##### RECORDED DATA #####
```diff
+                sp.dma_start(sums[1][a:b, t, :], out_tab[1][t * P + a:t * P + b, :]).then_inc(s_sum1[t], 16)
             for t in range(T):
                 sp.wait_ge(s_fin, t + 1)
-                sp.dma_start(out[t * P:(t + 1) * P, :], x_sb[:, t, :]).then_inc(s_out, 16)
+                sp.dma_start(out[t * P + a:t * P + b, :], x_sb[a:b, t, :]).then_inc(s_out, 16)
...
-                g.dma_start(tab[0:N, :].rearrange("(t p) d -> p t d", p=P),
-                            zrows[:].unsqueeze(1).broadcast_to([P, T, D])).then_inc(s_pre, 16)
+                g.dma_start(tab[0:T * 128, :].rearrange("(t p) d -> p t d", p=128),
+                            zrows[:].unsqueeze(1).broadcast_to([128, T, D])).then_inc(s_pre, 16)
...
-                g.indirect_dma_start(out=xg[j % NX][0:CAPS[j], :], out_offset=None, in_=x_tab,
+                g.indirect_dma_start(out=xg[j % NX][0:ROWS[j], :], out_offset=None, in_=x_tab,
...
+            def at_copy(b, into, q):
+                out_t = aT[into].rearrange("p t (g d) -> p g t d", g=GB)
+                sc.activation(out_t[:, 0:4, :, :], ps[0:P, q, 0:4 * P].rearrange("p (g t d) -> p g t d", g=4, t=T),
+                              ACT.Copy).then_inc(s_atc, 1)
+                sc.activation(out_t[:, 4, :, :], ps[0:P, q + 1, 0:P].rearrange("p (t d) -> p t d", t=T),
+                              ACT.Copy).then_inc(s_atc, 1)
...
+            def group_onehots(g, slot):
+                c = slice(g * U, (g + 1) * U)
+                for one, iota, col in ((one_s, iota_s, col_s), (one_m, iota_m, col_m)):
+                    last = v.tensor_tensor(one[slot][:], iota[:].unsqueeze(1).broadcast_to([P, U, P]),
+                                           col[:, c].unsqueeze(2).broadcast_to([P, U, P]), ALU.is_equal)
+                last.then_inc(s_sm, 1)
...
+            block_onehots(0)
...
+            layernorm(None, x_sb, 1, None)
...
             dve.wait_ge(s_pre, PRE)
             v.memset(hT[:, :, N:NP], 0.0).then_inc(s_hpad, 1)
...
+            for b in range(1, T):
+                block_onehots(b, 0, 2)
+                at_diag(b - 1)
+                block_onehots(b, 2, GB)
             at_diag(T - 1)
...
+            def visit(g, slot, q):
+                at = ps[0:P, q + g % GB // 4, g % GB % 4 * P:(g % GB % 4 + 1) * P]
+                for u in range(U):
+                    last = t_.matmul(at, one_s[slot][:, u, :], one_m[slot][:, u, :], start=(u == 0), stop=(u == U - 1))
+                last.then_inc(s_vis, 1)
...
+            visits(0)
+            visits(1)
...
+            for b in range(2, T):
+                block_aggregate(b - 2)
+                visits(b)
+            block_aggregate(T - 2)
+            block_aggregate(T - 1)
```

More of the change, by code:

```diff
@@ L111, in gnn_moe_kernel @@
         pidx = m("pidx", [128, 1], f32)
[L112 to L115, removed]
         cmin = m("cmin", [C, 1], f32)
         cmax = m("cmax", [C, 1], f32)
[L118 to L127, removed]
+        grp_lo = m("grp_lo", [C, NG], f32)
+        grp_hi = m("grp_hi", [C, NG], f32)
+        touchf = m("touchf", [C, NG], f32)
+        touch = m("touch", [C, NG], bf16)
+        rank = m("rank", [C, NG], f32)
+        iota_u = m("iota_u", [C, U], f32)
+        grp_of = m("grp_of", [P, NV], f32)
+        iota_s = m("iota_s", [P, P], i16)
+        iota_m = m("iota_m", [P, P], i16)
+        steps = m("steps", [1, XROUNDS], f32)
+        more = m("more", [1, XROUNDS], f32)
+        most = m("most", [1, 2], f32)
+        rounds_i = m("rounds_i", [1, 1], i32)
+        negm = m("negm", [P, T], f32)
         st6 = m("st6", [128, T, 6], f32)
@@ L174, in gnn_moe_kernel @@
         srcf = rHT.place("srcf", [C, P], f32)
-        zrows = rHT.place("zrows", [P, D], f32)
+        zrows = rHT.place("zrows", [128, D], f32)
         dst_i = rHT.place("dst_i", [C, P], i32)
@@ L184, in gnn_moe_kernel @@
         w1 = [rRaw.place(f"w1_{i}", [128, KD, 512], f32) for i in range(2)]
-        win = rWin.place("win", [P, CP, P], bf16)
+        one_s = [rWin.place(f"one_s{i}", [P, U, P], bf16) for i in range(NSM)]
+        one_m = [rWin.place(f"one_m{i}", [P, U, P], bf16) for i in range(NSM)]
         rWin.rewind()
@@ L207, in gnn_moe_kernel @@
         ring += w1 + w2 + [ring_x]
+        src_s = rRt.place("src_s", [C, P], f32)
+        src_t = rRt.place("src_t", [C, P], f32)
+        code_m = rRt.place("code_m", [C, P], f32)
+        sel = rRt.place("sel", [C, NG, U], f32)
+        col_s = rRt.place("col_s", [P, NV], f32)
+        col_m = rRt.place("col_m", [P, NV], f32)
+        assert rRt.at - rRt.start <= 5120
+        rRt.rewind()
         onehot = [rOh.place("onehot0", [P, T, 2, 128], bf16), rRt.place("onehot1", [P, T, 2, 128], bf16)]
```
#####
Could you please find every line of the listing above holding the string "XROUNDS" and copy it?

▶ _ANSWER_
+        steps = m("steps", [1, XROUNDS], f32)
+        more = m("more", [1, XROUNDS], f32)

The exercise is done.